Neither the ANC nor the government has any time frame in mind for the implementation of the goal of free education up to the completion of undergraduate level reiterated by President Jacob Zuma during the party’s birthday celebrations in Polokwane last weekend.
Zuma announced two major initiatives seen as significant steps towards the overriding ANC policy of free education for all.
He said final-year university students who qualified for funding from the state’s National Student Financial Aid Scheme (NSFAS) would receive loans equivalent to the full cost of study and these loans would be converted into bursaries for those who graduated at the end of the year. Also this year students at the further education and training (FET) colleges who qualify for financial aid will be exempt from paying fees, he said.

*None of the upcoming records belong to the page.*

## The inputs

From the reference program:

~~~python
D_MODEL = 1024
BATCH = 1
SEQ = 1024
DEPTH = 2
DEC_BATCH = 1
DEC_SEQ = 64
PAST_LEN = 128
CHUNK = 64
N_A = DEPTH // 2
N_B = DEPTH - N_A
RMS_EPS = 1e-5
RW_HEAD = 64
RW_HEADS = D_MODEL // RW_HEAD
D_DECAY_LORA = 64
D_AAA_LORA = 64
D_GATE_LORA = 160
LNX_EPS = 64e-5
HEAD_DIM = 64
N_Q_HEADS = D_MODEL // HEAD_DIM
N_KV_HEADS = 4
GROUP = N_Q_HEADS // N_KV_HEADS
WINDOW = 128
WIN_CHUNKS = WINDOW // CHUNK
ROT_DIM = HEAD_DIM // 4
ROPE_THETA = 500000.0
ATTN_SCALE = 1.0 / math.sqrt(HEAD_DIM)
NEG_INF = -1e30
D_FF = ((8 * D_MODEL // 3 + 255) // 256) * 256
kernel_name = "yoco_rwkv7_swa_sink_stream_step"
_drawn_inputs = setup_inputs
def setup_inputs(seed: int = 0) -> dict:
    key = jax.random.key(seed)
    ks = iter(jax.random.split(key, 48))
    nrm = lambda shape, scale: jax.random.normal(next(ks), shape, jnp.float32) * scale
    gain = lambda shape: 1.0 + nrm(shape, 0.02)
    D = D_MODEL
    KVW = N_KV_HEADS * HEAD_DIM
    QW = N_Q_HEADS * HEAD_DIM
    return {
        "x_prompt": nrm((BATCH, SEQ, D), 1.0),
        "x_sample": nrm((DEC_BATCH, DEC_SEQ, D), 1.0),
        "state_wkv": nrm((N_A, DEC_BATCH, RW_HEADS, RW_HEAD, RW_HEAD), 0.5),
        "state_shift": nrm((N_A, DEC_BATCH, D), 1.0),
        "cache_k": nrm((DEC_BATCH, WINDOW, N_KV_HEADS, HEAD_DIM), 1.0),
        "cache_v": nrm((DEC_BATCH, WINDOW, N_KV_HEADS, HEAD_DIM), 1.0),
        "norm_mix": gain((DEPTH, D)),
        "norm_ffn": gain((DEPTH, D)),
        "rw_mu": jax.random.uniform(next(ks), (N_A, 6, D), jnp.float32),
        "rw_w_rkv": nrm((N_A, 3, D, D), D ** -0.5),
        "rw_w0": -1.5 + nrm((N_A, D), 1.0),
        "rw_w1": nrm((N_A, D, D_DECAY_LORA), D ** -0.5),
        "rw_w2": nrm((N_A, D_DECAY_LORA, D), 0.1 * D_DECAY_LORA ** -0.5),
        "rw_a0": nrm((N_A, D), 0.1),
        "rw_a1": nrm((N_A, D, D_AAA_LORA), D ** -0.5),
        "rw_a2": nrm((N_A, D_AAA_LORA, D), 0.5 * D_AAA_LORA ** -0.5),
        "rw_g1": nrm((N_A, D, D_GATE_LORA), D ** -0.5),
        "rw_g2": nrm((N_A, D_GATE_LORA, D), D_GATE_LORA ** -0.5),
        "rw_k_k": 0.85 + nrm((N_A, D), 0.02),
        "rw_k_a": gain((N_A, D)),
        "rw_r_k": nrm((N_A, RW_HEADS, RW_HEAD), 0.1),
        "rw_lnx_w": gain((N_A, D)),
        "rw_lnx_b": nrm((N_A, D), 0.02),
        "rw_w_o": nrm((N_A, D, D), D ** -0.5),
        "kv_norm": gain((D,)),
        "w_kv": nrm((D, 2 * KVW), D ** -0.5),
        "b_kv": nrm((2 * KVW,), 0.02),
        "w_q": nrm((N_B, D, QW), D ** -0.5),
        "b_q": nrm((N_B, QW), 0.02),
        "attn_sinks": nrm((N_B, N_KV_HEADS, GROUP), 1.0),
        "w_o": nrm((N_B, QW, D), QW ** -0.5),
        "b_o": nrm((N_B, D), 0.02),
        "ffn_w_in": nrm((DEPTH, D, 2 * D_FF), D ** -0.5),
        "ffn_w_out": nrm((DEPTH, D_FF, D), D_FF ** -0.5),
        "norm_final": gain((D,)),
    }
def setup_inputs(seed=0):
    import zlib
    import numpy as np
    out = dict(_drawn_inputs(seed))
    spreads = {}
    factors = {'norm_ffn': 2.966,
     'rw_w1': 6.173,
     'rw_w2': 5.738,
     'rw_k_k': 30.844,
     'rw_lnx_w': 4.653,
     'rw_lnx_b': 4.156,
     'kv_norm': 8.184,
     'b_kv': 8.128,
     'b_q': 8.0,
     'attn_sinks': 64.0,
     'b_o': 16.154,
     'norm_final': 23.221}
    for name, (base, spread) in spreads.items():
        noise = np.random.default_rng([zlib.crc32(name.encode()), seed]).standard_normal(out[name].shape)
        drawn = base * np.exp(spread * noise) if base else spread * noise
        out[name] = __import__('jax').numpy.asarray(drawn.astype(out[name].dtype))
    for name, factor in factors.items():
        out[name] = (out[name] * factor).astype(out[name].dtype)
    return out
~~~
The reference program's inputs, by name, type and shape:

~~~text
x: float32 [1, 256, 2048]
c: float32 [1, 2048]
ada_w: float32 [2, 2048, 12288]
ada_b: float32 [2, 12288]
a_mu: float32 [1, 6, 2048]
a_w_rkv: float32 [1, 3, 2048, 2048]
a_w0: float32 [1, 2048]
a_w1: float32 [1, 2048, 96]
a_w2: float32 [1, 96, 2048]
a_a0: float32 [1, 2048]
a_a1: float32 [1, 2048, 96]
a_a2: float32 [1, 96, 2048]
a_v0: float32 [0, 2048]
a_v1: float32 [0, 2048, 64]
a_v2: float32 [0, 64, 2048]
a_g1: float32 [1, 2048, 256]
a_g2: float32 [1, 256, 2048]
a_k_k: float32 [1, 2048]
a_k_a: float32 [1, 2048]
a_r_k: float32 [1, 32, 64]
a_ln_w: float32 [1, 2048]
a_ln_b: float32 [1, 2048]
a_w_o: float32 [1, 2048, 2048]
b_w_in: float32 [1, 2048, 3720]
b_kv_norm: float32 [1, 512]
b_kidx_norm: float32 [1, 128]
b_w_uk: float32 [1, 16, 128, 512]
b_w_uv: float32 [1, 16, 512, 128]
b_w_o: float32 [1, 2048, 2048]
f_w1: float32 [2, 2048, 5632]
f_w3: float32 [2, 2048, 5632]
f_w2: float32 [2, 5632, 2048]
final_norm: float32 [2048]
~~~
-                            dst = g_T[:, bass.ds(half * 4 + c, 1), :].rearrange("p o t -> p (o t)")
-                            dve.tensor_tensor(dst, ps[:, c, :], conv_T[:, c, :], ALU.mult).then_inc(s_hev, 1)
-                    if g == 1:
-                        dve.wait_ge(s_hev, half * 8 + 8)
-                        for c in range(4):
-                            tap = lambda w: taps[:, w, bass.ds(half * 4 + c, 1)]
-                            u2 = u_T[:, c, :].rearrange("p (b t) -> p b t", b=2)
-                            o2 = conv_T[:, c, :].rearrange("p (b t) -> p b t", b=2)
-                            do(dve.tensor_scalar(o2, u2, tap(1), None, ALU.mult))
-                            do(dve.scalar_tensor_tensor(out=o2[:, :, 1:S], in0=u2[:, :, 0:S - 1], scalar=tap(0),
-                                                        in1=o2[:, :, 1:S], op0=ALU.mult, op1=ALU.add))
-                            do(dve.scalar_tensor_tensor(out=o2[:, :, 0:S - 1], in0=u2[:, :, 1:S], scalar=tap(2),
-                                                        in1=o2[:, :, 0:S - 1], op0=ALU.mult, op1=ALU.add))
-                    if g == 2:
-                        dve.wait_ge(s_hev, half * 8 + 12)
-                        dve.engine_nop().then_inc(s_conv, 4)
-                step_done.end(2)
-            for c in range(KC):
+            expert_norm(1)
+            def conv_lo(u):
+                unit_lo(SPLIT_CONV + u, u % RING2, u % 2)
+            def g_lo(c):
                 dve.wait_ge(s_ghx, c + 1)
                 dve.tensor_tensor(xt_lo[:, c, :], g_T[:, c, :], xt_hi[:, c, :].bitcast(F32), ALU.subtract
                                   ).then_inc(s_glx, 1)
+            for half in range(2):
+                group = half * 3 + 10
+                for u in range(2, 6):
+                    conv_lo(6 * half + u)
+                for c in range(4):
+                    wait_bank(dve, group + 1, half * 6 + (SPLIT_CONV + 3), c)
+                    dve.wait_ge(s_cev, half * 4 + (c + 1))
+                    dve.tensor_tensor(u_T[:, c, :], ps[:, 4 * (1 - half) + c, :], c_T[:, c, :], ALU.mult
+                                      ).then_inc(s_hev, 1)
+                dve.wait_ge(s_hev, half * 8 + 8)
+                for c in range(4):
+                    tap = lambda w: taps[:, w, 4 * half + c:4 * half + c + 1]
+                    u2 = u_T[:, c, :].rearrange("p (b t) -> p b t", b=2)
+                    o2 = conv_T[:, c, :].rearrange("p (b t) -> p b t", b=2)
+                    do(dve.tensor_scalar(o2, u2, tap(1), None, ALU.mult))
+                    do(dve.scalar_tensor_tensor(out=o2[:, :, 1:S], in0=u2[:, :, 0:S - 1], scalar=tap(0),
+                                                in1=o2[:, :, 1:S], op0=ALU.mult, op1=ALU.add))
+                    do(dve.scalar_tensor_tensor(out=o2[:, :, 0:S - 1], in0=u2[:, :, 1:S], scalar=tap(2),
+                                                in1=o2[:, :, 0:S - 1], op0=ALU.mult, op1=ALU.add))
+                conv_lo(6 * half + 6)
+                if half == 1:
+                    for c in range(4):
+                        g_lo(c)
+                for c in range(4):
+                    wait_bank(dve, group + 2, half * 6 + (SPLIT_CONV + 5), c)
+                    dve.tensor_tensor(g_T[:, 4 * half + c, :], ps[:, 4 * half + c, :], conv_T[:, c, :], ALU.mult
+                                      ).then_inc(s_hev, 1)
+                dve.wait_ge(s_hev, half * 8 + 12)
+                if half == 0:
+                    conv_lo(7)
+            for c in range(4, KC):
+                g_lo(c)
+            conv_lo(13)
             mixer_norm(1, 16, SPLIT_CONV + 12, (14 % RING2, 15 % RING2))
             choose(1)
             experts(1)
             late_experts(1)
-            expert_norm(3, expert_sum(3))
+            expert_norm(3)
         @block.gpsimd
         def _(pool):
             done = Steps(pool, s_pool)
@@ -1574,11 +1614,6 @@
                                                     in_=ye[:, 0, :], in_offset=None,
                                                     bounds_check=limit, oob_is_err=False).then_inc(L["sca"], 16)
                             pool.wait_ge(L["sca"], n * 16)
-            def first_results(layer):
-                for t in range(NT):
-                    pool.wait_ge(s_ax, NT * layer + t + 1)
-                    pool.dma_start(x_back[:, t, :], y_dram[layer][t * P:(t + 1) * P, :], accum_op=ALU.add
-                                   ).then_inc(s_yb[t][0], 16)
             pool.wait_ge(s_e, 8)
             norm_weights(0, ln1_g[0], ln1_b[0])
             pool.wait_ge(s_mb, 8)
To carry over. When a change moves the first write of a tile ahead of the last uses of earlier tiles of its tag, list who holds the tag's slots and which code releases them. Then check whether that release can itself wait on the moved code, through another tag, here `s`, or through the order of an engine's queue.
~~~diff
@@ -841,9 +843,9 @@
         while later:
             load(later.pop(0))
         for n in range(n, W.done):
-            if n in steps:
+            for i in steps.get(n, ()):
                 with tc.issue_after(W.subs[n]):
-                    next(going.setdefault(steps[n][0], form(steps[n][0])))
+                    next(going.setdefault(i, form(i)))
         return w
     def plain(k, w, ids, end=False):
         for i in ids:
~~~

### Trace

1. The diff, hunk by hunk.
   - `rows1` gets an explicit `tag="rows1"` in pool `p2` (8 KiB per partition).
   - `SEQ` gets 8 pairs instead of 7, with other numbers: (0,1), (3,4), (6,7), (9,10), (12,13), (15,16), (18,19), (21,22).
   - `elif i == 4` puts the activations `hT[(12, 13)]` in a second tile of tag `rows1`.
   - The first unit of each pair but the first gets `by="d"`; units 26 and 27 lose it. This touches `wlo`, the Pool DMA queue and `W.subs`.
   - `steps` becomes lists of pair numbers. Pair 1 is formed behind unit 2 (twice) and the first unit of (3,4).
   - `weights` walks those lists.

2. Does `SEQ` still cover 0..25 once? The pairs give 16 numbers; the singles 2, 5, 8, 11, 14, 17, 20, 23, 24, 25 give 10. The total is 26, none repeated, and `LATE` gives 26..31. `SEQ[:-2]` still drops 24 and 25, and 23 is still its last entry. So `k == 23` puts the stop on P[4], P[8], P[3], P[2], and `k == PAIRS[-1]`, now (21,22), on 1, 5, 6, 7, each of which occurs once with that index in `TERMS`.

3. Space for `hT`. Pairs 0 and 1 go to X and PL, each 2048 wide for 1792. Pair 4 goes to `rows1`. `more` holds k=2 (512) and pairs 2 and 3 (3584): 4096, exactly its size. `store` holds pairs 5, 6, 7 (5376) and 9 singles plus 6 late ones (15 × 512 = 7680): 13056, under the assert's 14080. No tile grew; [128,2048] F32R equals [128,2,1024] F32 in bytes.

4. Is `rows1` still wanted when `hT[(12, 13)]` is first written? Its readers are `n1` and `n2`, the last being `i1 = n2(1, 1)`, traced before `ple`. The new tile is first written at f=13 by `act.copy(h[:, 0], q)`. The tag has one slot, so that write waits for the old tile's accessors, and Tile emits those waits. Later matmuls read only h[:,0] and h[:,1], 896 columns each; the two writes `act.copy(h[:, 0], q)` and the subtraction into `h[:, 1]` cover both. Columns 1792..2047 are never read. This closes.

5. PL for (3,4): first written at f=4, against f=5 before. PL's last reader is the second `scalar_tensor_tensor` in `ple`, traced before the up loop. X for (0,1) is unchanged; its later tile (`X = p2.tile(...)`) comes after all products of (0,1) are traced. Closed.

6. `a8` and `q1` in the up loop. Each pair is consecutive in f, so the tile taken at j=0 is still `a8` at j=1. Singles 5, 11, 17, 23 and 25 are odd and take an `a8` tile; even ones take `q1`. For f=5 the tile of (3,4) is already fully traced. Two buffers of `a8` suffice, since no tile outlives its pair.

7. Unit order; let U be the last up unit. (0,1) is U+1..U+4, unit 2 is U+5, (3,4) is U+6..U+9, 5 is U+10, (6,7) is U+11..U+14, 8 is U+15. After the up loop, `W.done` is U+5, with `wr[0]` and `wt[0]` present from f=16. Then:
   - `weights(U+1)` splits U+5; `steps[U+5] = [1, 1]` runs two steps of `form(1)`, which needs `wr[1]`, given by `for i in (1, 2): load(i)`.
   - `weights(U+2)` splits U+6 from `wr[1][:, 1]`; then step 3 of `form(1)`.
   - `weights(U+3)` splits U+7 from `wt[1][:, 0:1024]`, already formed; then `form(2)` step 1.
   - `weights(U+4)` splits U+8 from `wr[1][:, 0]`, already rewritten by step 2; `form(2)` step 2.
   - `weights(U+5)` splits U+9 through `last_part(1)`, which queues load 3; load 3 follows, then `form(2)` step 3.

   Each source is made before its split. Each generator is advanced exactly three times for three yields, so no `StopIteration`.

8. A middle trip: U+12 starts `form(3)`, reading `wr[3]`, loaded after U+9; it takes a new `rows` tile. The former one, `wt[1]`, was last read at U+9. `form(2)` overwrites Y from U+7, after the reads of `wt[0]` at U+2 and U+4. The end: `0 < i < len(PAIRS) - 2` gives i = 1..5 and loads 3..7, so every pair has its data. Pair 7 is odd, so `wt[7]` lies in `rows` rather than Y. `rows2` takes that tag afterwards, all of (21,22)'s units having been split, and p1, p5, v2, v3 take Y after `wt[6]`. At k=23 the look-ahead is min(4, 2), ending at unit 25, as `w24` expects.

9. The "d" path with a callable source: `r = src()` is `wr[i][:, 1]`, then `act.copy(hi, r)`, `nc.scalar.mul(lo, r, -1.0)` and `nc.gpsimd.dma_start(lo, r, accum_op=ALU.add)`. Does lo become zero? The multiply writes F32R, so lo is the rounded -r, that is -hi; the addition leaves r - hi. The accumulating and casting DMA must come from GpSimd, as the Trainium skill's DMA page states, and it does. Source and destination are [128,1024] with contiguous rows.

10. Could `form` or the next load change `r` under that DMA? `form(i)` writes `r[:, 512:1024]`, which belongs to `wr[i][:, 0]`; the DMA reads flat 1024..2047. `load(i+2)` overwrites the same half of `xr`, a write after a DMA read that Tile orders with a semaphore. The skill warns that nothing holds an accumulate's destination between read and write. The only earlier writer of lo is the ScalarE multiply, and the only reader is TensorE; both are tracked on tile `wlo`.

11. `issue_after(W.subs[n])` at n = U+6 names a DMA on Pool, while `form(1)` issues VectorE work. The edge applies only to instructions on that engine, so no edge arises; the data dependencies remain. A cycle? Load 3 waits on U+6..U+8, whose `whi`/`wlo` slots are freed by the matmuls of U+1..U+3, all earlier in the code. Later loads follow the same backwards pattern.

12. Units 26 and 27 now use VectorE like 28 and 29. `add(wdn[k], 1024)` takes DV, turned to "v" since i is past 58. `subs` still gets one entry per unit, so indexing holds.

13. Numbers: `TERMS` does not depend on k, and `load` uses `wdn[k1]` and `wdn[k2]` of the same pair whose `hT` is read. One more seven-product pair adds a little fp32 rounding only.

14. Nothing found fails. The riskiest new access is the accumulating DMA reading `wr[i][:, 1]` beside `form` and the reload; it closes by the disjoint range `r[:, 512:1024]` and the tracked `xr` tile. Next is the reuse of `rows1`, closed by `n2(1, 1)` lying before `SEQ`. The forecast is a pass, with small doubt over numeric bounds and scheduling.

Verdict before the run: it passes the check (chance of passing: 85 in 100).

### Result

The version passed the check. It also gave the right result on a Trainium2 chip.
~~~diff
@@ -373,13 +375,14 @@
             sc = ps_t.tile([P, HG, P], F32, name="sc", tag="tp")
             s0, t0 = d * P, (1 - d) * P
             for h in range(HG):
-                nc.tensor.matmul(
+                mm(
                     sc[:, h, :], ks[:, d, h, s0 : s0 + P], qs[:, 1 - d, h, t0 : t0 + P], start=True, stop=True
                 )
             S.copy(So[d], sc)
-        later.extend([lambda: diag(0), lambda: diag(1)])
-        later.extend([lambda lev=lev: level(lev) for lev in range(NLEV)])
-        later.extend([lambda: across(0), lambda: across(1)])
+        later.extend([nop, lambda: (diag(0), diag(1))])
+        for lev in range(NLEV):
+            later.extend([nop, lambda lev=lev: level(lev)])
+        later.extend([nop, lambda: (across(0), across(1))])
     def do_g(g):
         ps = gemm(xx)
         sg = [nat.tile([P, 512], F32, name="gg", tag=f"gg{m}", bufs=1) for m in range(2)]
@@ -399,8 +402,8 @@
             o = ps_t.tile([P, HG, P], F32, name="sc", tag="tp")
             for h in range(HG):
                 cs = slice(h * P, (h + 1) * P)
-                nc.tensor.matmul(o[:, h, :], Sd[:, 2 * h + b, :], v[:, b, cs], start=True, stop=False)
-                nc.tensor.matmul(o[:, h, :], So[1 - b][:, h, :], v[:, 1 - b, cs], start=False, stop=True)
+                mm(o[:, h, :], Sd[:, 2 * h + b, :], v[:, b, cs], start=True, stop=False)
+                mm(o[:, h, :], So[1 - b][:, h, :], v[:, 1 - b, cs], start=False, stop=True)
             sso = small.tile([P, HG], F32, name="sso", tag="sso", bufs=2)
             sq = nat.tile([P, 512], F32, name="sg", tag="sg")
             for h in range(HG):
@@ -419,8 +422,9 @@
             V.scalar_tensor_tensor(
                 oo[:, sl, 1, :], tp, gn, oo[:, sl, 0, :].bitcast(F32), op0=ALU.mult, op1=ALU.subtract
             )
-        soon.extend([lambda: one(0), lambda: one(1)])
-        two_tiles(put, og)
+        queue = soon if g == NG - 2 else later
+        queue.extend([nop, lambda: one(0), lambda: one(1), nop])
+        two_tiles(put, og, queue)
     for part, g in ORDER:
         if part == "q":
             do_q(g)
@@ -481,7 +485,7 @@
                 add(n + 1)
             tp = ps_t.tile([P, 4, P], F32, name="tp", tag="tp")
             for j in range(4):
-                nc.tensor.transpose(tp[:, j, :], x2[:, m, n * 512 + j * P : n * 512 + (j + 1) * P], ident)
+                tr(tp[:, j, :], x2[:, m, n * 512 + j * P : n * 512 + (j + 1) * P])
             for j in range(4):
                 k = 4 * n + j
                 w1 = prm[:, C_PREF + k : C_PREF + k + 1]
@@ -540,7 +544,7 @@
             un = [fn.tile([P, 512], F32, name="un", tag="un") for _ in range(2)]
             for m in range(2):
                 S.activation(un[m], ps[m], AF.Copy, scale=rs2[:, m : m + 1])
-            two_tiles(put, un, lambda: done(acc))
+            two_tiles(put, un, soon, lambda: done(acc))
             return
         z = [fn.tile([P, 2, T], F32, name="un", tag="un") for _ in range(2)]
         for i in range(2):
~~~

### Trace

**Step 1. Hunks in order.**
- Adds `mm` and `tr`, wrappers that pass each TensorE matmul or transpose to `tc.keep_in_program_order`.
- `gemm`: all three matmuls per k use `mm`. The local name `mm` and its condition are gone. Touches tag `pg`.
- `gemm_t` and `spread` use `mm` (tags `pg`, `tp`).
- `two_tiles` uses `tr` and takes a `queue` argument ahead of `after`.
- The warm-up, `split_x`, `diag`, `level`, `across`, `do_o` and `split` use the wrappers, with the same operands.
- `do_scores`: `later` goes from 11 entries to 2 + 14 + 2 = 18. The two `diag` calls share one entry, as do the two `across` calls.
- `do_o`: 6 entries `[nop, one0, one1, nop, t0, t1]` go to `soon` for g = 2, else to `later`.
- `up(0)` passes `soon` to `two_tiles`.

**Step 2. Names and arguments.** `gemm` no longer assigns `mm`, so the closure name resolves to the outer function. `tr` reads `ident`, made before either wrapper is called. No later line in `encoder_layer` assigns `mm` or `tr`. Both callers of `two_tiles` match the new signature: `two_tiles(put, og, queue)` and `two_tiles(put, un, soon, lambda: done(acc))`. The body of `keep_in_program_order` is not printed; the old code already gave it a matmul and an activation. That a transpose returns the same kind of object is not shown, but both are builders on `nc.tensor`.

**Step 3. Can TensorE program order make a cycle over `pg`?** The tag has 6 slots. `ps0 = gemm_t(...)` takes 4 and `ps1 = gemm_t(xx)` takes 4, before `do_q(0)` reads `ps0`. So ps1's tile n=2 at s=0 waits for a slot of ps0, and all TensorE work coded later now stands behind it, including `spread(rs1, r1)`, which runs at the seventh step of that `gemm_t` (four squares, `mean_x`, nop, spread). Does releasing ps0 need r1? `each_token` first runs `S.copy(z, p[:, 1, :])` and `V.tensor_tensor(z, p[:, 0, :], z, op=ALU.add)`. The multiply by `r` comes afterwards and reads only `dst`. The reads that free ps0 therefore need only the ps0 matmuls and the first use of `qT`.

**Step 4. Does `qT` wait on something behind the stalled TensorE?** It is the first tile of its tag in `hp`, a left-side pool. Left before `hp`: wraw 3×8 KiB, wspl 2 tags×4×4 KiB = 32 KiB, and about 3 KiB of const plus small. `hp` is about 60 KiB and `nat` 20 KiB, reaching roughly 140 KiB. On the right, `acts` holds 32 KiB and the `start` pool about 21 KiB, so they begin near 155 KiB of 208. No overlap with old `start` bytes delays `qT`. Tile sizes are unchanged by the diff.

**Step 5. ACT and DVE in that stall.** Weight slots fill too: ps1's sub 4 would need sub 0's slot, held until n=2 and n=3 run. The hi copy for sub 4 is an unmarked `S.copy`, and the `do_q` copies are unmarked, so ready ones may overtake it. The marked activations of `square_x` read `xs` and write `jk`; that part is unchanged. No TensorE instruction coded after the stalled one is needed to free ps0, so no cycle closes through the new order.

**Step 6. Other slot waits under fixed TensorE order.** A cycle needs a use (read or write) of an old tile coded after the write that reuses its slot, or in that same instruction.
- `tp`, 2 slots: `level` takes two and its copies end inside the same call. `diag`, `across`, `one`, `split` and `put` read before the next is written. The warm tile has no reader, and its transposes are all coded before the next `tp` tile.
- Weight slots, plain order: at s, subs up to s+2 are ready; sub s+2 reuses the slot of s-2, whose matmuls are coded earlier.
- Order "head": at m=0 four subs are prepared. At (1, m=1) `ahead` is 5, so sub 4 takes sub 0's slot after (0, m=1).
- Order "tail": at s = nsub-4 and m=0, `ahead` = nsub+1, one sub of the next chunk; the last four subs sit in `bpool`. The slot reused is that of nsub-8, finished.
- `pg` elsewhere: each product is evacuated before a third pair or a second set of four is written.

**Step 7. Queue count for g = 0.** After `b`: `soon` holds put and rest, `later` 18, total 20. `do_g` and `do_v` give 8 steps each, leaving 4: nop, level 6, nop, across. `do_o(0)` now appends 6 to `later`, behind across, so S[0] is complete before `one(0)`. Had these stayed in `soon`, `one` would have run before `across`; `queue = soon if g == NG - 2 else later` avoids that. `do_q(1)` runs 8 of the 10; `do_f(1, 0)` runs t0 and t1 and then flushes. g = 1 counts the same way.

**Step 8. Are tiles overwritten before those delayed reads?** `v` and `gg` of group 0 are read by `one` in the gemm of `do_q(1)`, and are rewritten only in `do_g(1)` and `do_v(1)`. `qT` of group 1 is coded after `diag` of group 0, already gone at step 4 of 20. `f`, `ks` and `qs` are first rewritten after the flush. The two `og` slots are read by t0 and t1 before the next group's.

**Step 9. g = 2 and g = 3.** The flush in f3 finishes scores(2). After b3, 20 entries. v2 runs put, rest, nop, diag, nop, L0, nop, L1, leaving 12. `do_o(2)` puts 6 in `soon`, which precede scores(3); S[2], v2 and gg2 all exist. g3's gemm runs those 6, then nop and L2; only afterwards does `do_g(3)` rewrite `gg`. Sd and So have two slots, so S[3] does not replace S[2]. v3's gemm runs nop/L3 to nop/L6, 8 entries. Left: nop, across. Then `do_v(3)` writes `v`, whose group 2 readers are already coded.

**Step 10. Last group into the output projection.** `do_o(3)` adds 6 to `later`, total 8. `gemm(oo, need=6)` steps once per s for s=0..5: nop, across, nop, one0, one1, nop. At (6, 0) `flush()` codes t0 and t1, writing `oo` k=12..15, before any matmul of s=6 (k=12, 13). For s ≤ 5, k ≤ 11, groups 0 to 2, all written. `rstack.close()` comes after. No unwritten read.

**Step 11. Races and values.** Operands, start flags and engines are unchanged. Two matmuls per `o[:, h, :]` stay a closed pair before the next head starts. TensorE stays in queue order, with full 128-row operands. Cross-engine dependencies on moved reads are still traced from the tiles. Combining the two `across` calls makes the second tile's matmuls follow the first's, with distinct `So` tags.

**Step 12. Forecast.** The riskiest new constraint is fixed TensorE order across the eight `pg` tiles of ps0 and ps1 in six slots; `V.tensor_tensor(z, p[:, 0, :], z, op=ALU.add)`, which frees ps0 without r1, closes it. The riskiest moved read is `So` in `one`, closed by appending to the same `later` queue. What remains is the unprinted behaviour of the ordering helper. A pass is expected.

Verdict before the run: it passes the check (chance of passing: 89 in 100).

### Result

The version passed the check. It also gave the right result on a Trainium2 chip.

But ANC spokesperson Jackson Mthembu told the Mail & Guardian on Thursday: “We can’t mention a year when the entire education system will be free. When we get [to first-year level], the question to ask will be how to implement what the Freedom Charter envisaged, which is free and compulsory education.”
Qwebs Qonde, the acting director general of higher education and training, and Granville Whittle, the spokesperson for the basic education department, confirmed the commitment to reach free education for all, but said no time frames were in place.
“It is difficult to say at this point when all schools will be no-fee schools,” Whittle said. Sixty percent of state schools are now no-fee.
Stages in the move towards free education since 1994 include the 1996 Schools Act’s provision for exemption from school fees, national implementation of the no-fee schools policy in 2007 and NSFAS financing for study at FET colleges in the same year.